Sejumlah contoh yang harus dikerjakan pemerintah misalnya mengevakuasi WNI dari wilayah pandemi; mempersiapkan rumah sakit, rumah isolasi, alat-alat kesehatan, obat-obatan dalam waktu yang sangat singkat; hingga menggerakkan seluruh aparat untuk mendisiplinkan masyarakat dalam menaati dan mengikuti protokol kesehatan.
"Semua itu harus dilakukan dengan 'extraordinary', cara yang tidak seperti biasanya, cara yang tidak standar. Semua harus dilakukan dengan cara yang cepat, dengan prosedur yang sederhana, yang 'short cut'," ujar Presiden.
Tujuan pelaksanaan semua tindakan itu adalah demi keselamatan masyarakat.
"Keselamatan masyarakat lebih penting dibanding prosedur yang berbelit-belit yang kita buat sendiri yang memang sudah waktunya harus kita rombak," kata Presiden.
Upaya luar biasa pemerintah juga dilakukan di bidang perekonomian, bantuan sosial berupa penyaluran barang-barang kebutuhan pokok hingga bantuan sosial berupa uang tunai.
"Hal ini harus dilakukan untuk menyelamatkan masyarakat yang tiba-tiba menganggur, yang tiba-tiba tidak punya penghasilan. Bantuan untuk UMKM, subsidi gaji dan restrukturisasi kredit juga harus dilakukan secara cepat," ujar Presiden pula.
Lagi-lagi hal itu dilakukan agar perekonomian tidak semakin terpuruk dan kegiatan perekonomian masyarakat masih bisa berjalan.
"Semua itu saya tegaskan kembali berulang-ulang untuk menyamakan frekuensi bahwa kita memang dalam kondisi krisis. Pemerintah harus mengganti 'channel' kerja dari 'channel' yang biasa-biasa menjadi 'channel' yang luar biasa," kata Presiden.
Mengingat pandemi pun masih berlangsung, Pemerintah, menurut Presiden Jokowi juga masih butuh fleksibilitas dalam bekerja.
"Seperti juga kondisi dunia pada umumnya, kita masih butuh waktu untuk keluar dari kondisi ini, Pemerintah masih butuh fleksibilitas kerja dan kesederhanaan prosedur agar semua permasalahan bisa ditangani dengan cepat, tepat sasaran dan efisien," ungkap Presiden.

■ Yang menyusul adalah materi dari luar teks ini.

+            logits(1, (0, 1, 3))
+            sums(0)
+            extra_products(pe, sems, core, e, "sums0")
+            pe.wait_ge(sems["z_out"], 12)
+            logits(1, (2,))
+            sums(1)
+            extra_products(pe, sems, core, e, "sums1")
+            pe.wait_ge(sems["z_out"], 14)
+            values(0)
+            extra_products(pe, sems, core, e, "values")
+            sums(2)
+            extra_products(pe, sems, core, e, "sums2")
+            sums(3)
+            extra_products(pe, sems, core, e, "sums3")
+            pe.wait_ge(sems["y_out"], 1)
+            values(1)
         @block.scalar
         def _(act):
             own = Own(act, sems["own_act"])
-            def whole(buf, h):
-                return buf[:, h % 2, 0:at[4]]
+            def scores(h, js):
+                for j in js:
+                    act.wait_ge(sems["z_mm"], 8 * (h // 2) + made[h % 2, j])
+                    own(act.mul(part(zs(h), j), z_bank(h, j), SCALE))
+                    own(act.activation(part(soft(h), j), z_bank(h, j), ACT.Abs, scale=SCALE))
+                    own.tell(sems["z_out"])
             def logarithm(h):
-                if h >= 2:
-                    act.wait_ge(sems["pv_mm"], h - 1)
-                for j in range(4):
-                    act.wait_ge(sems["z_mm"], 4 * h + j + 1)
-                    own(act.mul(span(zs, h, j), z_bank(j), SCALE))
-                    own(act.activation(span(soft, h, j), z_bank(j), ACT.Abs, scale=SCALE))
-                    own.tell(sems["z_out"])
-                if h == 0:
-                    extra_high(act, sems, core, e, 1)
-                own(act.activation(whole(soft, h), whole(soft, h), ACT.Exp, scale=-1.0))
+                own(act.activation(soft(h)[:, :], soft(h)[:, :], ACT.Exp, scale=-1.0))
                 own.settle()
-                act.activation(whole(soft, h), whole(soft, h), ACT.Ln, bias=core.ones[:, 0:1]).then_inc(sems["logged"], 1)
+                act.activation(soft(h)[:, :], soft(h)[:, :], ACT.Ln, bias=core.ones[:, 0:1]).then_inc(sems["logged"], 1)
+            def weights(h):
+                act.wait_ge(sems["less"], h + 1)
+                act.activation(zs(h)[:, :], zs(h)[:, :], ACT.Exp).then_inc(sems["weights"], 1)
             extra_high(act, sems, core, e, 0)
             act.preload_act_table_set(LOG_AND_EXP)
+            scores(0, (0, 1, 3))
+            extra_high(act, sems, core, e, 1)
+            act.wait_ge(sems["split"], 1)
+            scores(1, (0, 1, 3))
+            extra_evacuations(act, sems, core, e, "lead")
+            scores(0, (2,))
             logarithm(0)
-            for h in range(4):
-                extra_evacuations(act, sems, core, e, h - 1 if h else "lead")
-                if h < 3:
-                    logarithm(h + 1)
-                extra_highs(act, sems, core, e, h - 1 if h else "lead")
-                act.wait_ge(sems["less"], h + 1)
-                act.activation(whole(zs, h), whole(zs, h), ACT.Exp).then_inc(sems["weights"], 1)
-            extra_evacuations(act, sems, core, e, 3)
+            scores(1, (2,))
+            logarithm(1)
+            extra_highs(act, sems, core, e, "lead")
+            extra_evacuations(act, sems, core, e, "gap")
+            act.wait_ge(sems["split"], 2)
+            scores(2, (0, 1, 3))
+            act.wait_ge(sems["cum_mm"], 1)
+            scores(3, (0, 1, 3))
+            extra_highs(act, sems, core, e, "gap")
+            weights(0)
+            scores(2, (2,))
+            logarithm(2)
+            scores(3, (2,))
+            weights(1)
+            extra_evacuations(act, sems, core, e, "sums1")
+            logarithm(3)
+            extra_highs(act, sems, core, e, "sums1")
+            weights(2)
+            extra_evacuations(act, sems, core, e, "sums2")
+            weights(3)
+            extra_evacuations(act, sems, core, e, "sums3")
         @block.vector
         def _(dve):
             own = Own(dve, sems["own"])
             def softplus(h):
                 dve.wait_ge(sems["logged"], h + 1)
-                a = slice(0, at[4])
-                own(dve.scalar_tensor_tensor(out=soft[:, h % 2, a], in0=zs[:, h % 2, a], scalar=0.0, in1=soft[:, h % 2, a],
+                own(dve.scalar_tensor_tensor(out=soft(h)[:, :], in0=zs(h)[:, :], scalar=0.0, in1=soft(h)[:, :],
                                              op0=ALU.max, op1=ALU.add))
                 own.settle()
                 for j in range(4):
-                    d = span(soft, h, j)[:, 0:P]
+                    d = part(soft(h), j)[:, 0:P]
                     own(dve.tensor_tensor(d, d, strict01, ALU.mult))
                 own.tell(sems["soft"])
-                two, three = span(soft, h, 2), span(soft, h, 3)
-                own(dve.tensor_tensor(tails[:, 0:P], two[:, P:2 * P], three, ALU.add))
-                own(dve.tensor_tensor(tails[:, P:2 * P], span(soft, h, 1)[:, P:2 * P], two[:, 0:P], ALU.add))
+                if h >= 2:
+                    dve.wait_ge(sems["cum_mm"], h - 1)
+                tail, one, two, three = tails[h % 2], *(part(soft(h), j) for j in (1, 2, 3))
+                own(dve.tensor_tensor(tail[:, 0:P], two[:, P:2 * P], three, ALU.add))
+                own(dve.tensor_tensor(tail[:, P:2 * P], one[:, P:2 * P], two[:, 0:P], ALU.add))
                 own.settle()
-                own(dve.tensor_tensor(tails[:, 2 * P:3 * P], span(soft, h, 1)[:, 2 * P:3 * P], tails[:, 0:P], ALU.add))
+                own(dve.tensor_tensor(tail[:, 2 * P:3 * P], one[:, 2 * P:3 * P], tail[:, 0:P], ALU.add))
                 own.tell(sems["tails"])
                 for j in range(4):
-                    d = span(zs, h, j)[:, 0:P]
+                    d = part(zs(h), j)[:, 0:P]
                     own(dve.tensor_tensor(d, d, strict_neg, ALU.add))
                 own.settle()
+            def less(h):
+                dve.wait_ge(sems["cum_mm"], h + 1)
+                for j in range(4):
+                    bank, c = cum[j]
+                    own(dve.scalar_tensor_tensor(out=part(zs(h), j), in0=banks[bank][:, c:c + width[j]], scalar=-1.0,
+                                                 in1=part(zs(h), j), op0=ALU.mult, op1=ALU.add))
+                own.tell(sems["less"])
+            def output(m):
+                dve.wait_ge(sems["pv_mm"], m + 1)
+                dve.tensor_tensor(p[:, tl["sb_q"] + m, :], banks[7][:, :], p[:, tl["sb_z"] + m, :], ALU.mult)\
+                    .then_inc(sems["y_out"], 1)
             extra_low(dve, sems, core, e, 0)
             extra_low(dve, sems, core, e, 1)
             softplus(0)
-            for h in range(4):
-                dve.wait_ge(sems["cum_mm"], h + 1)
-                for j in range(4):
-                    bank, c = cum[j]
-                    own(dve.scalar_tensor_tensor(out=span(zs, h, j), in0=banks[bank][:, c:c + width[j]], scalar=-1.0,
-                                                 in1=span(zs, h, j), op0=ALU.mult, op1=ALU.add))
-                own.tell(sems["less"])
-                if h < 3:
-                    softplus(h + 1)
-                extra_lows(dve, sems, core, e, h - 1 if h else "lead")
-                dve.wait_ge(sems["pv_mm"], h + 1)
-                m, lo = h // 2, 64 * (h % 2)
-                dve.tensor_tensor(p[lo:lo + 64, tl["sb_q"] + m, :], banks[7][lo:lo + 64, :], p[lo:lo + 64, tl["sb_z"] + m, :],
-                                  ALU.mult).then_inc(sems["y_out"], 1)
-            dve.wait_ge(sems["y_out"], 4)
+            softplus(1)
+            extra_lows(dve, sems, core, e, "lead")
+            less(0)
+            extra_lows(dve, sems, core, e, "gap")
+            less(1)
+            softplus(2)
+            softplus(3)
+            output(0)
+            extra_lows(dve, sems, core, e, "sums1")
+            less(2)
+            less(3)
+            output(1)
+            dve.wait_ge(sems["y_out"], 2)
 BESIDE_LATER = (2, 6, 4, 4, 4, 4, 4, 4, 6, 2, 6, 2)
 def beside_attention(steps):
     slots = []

Menurut Ketua BPK Agung Firman Sampurna, sejumlah masalah yang sudah teridenfitikasi dalam penanganan COVID-19 adalah ketidakandalan data, kurang transparannya aparatur negara serta ragam bantuan sosial dari berbagai kementerian yang berbeda dengan tujuan yang sama, sehingga berisiko tumpang tindih.
"Pemeriksaan ini disebut pemeriksaan semesta atau 'audit universe'. Kami menyebut 'risk based comprehensive audit', dan Presiden pun dapat memperoleh hasil audit secara rutin setiap bulannya agar masalah tata kelola dan segala kedaruratannya bisa segera diawasi," kata Agung dalam sambutannya.